118. The composition of any one of claims 110-117, wherein the guide nucleotide sequence of (ii) is selected from SEQ ID NOs: 336-1309.

119. The composition of any one of claim 111-117, wherein the guide nucleotide sequence of (iii) is selected from SEQ ID NOs: 1806-1906.

120. The composition of any one of claims 112-117, wherein the guide nucleotide sequence of (iv) is selected from SEQ ID NOs: 1792-1799.

121. The composition of any one of claims 113-117, wherein the guide nucleotide sequence of (v) is selected from SEQ ID NOs: 1788-1791.

122. A composition comprising a nucleic acid encoding the fusion protein of any one of claims 110-121 and the guide nucleotide sequence of any one of claims 96-103.

123. The composition of any of claims 110-122 further comprising a pharmaceutically acceptable carrier.

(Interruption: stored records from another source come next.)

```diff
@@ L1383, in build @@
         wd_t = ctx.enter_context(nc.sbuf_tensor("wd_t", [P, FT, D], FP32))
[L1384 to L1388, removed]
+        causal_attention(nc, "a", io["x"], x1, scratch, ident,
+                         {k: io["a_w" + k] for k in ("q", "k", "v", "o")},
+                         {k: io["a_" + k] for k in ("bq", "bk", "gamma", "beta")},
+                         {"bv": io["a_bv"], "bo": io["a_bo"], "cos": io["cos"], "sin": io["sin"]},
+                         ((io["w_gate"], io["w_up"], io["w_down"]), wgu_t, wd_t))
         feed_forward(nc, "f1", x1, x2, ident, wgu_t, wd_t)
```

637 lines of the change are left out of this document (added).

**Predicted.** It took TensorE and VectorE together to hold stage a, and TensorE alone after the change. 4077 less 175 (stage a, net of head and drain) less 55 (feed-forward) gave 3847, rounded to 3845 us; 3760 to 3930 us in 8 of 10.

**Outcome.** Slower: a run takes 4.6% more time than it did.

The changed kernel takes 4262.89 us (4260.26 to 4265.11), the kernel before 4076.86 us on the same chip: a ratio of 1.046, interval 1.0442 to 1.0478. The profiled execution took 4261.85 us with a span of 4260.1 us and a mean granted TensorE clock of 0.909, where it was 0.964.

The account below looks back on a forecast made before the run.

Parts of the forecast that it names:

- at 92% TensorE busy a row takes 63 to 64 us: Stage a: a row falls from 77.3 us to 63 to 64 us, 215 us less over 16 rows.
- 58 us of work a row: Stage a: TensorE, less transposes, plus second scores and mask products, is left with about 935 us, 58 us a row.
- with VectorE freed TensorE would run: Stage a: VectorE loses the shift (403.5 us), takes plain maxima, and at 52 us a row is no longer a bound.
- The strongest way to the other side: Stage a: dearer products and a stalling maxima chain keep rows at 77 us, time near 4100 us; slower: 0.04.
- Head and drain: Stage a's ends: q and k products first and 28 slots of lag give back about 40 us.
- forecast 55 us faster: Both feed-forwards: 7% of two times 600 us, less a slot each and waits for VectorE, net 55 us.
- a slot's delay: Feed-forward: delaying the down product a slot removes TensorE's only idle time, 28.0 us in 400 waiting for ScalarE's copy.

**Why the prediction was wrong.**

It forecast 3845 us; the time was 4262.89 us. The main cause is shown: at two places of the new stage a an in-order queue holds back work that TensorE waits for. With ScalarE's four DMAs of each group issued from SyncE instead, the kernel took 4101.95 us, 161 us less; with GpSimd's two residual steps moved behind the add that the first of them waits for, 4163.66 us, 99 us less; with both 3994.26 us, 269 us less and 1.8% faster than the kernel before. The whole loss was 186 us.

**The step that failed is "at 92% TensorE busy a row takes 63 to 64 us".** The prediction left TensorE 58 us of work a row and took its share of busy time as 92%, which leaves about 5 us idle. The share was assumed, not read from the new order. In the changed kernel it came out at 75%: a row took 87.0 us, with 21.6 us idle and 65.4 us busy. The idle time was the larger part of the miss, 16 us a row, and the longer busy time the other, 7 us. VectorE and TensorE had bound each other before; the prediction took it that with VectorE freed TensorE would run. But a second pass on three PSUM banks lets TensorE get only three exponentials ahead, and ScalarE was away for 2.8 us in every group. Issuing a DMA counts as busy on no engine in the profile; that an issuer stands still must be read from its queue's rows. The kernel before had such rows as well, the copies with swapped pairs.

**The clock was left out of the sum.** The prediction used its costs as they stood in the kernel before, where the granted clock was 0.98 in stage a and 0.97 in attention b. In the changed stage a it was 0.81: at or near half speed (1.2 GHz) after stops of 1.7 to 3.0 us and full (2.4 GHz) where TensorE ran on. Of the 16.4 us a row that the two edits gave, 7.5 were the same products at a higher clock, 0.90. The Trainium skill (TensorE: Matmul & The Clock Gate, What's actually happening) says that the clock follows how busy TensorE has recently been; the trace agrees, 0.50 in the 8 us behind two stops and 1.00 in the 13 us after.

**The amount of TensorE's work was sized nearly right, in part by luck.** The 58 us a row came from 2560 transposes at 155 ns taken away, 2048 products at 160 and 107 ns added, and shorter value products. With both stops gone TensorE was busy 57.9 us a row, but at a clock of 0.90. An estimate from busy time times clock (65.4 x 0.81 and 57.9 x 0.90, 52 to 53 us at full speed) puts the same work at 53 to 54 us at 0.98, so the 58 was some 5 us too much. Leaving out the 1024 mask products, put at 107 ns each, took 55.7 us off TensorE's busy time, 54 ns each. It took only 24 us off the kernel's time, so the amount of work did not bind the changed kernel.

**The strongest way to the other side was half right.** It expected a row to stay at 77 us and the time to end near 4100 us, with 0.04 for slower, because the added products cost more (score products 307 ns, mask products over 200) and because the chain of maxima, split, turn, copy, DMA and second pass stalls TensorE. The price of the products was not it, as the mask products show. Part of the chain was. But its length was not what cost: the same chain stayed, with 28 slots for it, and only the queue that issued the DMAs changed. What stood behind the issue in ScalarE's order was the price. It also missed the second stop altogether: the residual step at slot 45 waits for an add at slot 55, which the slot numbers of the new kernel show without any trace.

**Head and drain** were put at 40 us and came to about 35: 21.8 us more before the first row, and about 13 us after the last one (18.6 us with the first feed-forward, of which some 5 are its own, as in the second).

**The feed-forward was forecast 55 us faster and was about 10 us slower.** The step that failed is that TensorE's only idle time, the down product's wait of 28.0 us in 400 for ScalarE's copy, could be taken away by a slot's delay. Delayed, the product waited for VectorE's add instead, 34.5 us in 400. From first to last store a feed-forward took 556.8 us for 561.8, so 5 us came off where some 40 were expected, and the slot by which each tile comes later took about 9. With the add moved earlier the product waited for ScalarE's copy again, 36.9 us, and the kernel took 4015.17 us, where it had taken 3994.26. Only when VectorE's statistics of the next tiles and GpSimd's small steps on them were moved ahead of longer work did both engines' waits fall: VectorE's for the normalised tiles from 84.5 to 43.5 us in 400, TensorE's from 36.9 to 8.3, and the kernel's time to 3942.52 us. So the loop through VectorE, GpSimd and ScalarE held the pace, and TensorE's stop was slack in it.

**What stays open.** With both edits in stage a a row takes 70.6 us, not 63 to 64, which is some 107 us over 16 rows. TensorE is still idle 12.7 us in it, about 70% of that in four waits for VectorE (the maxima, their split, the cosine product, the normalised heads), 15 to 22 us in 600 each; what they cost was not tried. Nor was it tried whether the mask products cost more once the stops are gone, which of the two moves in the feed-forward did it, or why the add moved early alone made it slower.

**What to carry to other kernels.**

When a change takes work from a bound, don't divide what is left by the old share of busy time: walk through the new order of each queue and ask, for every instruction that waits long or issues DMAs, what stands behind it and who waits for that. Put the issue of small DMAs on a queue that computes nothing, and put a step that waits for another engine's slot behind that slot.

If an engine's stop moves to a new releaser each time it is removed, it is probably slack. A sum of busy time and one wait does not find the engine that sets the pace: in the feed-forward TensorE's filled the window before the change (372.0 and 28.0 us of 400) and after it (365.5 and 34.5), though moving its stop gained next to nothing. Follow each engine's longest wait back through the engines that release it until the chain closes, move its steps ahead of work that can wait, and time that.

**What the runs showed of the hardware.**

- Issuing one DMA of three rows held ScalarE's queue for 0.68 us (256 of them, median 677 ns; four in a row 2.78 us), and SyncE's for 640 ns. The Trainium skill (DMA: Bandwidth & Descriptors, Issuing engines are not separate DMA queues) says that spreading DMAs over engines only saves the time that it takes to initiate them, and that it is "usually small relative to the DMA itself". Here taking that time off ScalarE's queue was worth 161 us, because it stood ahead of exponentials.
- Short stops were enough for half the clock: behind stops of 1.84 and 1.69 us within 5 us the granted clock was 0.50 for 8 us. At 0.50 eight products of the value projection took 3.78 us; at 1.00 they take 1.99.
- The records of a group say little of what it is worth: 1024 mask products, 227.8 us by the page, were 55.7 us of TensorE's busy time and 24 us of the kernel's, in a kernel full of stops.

124. A method of boosting LDL receptor-mediated clearance of LDL cholesterol, the method comprising administering to a subject in need thereof an therapeutically effective amount of the composition of any of claims 110-123.

125. A method of reducing circulating cholesterol level in a subject, the method comprising administering to a subject in need thereof an therapeutically effective amount of the composition of any of claims 110-123.

126. A method of treating a condition, the method comprising administering to a subject in need thereof an therapeutically effective amount of the composition of any of claims 110-123.

127. The method of claim 126, wherein the condition is hypercholesterolemia, elevated total cholesterol levels, elevated low-density lipoprotein (LDL) levels, elevated LDL-cholesterol levels, reduced high-density lipoprotein levels, liver steatosis, coronary heart disease, ischemia, stroke, peripheral vascular disease, thrombosis, type 2 diabetes, high elevated blood pressure, atherosclerosis, obesity, Alzheimer's disease, neurodegeneration, or a combination thereof..

128. A kit comprising the composition of any of claims 110-123.